1) LaShanda is buying carpet for a 15 feet x 12 feet room. How many square yards of carpet does she need to buy?

2) Ted is planning a cement patio that measures 12 feet x 18 feet. If he wants the cement slab to be 4 inches thick, how many cubic yards of cement must he order?

If anyone could break these down for me I'd really appreciate it.
Thank you.
• Dec 6th 2007, 05:05 PM
galactus
There are 9 square feet in a square yard and 27 cubic feet in a cubic yard.

For #2, be sure to use consistent units. 4 inches = 1/3 feet
• Dec 6th 2007, 06:57 PM
Chizum
galactus, thanks for the help but I'm still not quite getting it.

The only ratios I'm given to use for these 2 problems are: "One yard is defined to be 3 feet. One foot is defined to be 12 inches." I'm pretty sure my professor wanted them done using those only, or using those to arrive other ratios (if necessary).
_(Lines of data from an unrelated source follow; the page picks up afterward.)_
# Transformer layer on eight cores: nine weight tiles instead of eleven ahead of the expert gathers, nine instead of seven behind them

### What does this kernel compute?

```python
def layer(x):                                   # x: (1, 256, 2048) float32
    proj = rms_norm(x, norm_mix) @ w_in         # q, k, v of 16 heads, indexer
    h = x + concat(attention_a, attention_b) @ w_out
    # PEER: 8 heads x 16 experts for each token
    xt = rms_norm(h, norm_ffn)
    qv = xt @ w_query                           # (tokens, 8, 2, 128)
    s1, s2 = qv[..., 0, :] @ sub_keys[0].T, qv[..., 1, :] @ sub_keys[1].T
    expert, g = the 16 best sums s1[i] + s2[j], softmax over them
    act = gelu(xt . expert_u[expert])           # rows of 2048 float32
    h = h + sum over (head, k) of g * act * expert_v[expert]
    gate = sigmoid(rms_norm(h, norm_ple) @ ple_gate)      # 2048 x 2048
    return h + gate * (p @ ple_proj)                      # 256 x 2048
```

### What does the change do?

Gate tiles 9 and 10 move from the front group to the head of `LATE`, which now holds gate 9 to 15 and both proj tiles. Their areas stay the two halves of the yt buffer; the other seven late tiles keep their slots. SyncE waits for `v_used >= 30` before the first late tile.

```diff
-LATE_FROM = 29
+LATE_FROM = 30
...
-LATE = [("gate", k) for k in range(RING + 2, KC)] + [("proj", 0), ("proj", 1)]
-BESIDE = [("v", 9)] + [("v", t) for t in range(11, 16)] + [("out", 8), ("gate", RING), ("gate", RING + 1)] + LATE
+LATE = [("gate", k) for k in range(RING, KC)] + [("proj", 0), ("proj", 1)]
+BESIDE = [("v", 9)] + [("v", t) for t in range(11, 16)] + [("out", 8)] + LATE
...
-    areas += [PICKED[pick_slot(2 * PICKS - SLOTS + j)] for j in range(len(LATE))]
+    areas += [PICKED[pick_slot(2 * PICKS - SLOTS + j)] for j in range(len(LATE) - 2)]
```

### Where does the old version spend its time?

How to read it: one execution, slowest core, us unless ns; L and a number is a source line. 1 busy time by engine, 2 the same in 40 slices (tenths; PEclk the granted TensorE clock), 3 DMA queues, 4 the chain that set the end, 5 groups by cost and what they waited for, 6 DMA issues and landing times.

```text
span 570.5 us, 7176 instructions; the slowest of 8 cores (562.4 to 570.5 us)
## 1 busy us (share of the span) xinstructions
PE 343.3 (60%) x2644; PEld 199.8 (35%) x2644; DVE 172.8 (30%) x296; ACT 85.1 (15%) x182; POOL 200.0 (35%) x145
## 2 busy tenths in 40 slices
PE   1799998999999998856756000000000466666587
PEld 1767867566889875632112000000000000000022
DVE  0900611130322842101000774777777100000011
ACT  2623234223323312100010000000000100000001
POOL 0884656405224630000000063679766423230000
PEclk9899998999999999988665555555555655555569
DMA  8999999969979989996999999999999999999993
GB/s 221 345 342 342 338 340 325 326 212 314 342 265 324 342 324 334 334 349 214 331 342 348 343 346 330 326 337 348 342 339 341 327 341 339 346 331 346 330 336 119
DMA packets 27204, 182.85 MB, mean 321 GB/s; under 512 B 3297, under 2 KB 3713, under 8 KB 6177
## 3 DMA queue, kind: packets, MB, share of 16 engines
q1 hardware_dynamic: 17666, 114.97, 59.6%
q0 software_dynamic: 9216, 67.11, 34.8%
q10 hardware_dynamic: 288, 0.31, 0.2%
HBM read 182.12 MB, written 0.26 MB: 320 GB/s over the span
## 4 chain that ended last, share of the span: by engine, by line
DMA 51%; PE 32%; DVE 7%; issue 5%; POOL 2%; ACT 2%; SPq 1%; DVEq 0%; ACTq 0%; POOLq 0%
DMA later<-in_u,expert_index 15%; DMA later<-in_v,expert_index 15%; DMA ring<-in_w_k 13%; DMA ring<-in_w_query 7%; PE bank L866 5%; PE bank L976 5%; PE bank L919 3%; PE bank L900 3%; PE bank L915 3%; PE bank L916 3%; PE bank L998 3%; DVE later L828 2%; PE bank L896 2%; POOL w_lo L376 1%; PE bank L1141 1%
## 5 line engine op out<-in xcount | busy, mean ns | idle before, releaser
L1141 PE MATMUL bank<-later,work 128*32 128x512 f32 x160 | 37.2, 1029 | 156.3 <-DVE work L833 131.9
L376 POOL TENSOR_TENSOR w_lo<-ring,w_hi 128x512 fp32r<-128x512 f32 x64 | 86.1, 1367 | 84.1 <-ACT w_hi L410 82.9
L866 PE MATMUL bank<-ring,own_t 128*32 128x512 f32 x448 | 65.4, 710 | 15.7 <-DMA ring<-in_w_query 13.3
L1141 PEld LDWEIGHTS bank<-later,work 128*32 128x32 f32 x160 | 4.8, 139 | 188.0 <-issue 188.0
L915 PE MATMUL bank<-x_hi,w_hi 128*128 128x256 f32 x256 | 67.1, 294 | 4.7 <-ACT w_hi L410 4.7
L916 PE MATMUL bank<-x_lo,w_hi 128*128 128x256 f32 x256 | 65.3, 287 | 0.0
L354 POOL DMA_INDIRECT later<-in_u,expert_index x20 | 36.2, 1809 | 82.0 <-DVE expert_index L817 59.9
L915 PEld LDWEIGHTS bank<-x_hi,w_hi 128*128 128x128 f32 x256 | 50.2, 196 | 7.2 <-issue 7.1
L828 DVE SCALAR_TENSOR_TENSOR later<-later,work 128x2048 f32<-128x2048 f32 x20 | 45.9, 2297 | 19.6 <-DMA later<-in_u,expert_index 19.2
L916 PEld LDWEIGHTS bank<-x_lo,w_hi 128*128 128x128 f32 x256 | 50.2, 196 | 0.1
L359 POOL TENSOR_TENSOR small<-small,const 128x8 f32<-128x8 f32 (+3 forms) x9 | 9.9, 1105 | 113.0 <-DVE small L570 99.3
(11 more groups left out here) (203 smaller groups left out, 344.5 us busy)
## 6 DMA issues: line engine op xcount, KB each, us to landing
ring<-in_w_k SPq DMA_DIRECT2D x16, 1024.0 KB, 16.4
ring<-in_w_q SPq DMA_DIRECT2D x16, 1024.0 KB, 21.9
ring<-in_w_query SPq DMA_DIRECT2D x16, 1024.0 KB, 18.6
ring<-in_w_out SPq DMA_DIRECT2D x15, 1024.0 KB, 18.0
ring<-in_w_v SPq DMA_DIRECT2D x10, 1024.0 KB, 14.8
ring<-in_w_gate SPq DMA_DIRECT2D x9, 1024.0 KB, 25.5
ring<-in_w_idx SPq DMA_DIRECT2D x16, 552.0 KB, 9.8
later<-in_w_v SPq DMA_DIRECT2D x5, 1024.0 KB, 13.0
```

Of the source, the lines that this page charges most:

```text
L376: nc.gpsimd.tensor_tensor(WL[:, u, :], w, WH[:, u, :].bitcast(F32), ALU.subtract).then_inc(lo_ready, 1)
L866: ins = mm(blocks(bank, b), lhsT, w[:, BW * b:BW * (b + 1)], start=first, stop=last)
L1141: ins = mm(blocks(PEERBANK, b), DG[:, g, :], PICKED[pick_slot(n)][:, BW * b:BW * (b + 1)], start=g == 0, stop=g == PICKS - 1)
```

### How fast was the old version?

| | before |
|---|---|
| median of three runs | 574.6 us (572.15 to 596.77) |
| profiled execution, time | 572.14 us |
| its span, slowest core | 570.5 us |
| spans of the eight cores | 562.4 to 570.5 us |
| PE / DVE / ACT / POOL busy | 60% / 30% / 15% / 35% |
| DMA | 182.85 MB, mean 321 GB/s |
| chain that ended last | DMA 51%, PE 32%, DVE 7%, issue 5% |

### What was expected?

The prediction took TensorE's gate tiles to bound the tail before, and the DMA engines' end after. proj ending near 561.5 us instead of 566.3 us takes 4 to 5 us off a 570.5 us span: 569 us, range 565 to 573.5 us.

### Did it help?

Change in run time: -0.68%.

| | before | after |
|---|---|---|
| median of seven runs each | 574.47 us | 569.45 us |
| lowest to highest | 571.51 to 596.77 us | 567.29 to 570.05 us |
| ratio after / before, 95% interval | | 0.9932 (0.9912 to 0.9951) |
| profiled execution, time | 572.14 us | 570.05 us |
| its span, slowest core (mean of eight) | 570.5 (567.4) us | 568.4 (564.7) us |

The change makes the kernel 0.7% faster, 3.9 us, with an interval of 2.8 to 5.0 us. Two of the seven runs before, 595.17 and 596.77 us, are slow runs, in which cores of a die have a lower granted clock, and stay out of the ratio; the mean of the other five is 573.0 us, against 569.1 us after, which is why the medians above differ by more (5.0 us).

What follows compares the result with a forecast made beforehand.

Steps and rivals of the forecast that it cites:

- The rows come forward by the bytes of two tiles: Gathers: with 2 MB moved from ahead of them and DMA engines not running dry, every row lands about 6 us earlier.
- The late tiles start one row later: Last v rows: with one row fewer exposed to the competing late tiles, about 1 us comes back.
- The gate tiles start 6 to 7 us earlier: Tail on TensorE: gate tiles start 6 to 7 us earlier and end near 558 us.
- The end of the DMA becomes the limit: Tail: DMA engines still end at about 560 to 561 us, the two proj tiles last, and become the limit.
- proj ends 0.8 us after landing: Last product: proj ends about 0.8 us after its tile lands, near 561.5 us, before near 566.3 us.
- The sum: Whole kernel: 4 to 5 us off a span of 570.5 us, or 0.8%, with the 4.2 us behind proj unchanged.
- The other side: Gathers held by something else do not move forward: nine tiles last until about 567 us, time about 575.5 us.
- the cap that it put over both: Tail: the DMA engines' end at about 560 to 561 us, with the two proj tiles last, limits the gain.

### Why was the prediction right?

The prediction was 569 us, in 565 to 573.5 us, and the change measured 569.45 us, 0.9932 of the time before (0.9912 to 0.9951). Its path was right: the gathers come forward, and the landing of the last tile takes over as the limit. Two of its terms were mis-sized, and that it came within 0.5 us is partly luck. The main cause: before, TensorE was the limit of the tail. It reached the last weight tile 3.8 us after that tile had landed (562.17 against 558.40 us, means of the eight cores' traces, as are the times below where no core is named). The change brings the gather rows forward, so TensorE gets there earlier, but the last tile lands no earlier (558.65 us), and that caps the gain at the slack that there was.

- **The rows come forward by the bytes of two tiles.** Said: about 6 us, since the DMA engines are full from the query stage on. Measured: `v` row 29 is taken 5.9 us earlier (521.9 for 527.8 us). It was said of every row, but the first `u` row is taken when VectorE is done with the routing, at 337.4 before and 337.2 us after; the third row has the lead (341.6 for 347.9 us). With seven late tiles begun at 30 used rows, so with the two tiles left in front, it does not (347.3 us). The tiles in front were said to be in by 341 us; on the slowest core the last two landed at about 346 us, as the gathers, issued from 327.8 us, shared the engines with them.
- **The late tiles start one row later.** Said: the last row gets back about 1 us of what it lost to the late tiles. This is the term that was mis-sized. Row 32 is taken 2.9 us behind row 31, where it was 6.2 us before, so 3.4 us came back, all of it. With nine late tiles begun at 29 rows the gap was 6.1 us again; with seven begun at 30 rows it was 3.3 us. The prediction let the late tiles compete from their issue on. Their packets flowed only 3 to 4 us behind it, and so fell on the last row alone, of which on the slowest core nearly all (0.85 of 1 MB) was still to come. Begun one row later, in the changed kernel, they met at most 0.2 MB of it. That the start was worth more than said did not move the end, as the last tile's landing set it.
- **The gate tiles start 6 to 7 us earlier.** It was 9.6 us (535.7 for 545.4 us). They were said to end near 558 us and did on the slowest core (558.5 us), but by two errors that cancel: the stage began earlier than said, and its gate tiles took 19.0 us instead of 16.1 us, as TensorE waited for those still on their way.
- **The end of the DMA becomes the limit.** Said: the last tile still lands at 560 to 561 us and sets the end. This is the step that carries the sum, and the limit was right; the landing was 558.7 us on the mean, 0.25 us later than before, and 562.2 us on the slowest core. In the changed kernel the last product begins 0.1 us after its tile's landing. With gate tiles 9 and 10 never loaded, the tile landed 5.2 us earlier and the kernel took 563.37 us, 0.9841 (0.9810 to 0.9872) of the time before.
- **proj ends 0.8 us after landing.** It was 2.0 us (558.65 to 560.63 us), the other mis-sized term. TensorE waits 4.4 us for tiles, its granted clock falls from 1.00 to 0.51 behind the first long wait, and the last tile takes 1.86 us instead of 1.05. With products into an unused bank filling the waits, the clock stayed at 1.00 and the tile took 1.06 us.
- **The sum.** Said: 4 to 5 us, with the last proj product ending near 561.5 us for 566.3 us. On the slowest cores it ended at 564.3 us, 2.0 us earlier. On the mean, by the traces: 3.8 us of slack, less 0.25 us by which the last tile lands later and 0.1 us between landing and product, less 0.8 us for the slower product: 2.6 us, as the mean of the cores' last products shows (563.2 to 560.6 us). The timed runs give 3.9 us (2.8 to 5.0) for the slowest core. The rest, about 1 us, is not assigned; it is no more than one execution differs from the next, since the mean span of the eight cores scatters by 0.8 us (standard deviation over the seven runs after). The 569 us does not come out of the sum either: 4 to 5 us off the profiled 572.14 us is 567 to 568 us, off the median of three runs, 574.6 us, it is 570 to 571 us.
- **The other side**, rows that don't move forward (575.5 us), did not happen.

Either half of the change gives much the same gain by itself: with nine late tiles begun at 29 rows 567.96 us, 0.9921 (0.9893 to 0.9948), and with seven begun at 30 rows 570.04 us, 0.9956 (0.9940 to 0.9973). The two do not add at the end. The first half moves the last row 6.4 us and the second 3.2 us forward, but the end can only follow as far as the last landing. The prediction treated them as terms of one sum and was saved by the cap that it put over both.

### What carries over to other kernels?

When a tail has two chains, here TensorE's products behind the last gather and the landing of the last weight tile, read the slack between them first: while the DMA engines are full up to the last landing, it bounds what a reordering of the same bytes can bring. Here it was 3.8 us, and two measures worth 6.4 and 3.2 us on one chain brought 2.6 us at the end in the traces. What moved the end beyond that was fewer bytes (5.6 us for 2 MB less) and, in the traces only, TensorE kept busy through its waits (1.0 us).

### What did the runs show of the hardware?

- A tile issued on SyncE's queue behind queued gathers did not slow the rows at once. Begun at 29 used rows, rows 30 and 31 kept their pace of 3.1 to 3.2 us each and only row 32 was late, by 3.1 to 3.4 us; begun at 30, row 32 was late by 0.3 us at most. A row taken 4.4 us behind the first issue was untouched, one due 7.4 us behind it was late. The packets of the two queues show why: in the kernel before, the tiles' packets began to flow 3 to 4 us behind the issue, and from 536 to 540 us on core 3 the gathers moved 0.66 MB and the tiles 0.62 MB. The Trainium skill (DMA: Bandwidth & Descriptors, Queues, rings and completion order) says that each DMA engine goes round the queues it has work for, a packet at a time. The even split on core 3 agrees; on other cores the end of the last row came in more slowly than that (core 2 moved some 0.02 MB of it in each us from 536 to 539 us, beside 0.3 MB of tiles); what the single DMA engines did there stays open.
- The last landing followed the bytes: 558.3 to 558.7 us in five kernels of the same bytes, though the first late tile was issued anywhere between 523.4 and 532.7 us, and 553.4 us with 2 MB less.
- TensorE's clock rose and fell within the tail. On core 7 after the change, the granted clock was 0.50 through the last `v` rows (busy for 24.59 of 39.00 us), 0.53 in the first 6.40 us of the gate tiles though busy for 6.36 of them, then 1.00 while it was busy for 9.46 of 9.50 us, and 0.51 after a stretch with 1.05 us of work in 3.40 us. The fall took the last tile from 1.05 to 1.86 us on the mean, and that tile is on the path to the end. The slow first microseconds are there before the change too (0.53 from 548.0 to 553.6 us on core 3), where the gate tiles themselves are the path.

For these questions I'm supposed to write them out in dimensional analysis form.
Example:
Convert the following measurement: 15 gallons to liters

For this question I would answer:
15 gallons * 4 quarts / 1 gallon. * 1 liter / 1.057 quarts = 56.76 liters

For that one I was given "One liter is defined to be 1.057 quarts. There are 4 quarts in a gallon." I know I did that one correctly, it's just these that I can't grasp. If you could write them out in that format for me it would really help me out (it wouldn't be cheating, these are questions on a quiz I've already taken and am now studying for an exam with).

• Dec 6th 2007, 07:08 PM
galactus
$\frac{(15)(12)}{9}$ = 20 square yards.

$\frac{(12)(18)(1/3)}{27}=\frac{8}{3}$ cubic yards.
• Dec 6th 2007, 07:53 PM
DavidB
Quote:

Originally Posted by Chizum
For this question I would answer:
15 gallons * 4 quarts / 1 gallon. * 1 liter / 1.057 quarts = 56.76 liters

In this example, you wrote out everything longhand and then dealt with the dimensions just like you would deal with numbers. For example, you have gallons in the numerator and denominator so you could eliminate them from the end result. You have quarts in the numerator and denominator so you could eliminate them from the result too. All you are left with is liters, which is what you want.

For your other examples, just write them out longhand too, and then cross off all dimensions which appear in both numerator AND denominator:

1) 15 feet * (1 yard/3 feet) * 12 feet * (1 yard/3 feet)

The dimension feet is present on top and bottom of both halves of the equation so you can cross off each matching pair, leaving just yards:

(15/3) yard * (12/3) yard = 20 square yards.

2) 12 feet * (1 yard/3 feet) * 18 feet * (1 yard/3 feet) * 4 inches * (1 foot/12 inches) * (1 yard/3 feet)

The dimension feet is present on top and bottom of the first two terms of this equation so you can cross off each matching pair. In the last term of this equation, there are units of feet AND inches on the top AND bottom so they can be crossed off too. Now you are left with yards:

(12/3) yard * (18/3) yard * ((4/12)/3) yard = 8/3 cubic yards.